THE CODEX FRAMEWORK
Capture → Organize → Direct → Execute → eXamine
The Thesis
Every personal knowledge framework built before 2024 shares the same fatal flaw: they were designed for a world without AI agents.
Here’s what breaks:
| Problem | Why It Kills Your System |
|---|---|
| No context for AI | Your notes are unstructured prose. An AI agent can’t scan 500 files to find what matters. It needs typed metadata, summaries, and status fields — or it drowns in noise. |
| No structure for AI to act | Even if an agent reads your notes, there’s no execution framework. What’s a task? What’s a priority? What’s delegated? GTD has next actions but no concept of AI delegation. |
| No permission model | Who writes what?
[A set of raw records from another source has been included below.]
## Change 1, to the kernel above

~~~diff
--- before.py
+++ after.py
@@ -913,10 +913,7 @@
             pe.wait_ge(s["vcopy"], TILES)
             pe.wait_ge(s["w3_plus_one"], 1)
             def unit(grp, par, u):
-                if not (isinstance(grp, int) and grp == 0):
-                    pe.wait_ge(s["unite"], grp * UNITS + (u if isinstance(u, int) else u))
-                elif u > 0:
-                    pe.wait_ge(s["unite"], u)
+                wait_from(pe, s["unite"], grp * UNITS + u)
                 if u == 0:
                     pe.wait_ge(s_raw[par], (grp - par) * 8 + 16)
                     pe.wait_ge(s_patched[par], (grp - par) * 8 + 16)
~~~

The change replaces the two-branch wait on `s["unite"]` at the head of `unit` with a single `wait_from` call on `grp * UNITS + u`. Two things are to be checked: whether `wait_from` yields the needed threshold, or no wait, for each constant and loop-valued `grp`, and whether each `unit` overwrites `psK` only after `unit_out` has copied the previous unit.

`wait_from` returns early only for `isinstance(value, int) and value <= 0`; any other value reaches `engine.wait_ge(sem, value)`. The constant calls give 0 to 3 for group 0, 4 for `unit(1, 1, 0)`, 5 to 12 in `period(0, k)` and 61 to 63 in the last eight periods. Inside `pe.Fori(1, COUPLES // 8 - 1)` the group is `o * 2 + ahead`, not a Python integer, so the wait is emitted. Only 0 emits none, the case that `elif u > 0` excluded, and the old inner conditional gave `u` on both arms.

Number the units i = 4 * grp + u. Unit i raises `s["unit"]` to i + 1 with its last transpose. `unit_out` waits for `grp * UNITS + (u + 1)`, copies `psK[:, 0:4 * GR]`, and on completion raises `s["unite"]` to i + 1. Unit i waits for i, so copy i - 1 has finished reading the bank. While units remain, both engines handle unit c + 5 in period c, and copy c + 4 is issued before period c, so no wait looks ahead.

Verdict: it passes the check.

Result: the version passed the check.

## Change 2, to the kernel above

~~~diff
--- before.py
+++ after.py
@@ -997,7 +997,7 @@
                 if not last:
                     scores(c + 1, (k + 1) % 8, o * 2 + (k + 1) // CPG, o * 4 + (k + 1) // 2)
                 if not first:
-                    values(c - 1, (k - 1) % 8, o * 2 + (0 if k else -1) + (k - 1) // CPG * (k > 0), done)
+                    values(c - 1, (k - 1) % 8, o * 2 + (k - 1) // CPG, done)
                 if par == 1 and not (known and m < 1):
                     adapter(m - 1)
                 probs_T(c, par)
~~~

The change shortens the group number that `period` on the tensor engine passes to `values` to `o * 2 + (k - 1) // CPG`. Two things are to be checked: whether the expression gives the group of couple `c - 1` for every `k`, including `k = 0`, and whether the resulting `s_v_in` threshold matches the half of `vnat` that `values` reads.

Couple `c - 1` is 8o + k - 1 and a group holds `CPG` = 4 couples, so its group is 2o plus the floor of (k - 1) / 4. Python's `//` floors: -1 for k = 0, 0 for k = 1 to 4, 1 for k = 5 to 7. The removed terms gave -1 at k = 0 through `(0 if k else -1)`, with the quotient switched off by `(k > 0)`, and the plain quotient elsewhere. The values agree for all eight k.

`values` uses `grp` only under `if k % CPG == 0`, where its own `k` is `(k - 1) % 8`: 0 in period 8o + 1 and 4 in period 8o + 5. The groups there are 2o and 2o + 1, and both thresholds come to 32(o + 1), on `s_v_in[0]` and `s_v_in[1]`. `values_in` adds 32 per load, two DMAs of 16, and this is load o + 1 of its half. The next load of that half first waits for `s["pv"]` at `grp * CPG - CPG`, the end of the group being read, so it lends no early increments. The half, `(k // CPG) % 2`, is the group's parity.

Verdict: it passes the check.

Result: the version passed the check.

Can an agent create a new project? Update a status? Agents need guardrails — where they can write, where they can’t, what templates to use. |
| Doesn’t survive tool changes | Systems built on Notion databases, Roam graphs, or Evernote stacks die when you switch tools. Your life OS must be plain files in folders — portable, version-controlled, permanent. |
The CODEX method solves all four. Every document is machine-readable. Execution is built in. Agents have explicit guardrails. And the whole system is plain Markdown files.
The CODEX Method
Five steps. One continuous loop.
┌─────────┐ ┌───────────┐ ┌────────┐ ┌─────────┐ ┌──────────┐
│ CAPTURE │───▶│ ORGANIZE │───▶│ DIRECT │───▶│ EXECUTE │───▶│ eXAMINE │
└─────────┘ └───────────┘ └────────┘ └─────────┘ └──────────┘
Inbox, voice, 4 quadrants, Prioritize, Agents run Weekly &
quick capture 100 domains, route to tasks, skills monthly
from anywhere frontmatter human or AI execute SOPs reviews
│
│
◀─────── feedback loop ──────────────────┘
The loop never stops. eXamine feeds back into Capture — surfacing gaps, updating priorities, and triggering new cycles. A system that doesn’t review itself is just a filing cabinet.
C — Capture
Everything starts as input. A thought, a voice note, a screenshot, a meeting takeaway, a link, a PDF. Capture is the act of getting it into the system before it disappears.
Sources
- Quick text notes (phone, desktop, voice transcription)
- Conversations (meeting notes, call summaries)
- Web clips (articles, references, research)
- Agent output (AI-generated reports, summaries, analysis)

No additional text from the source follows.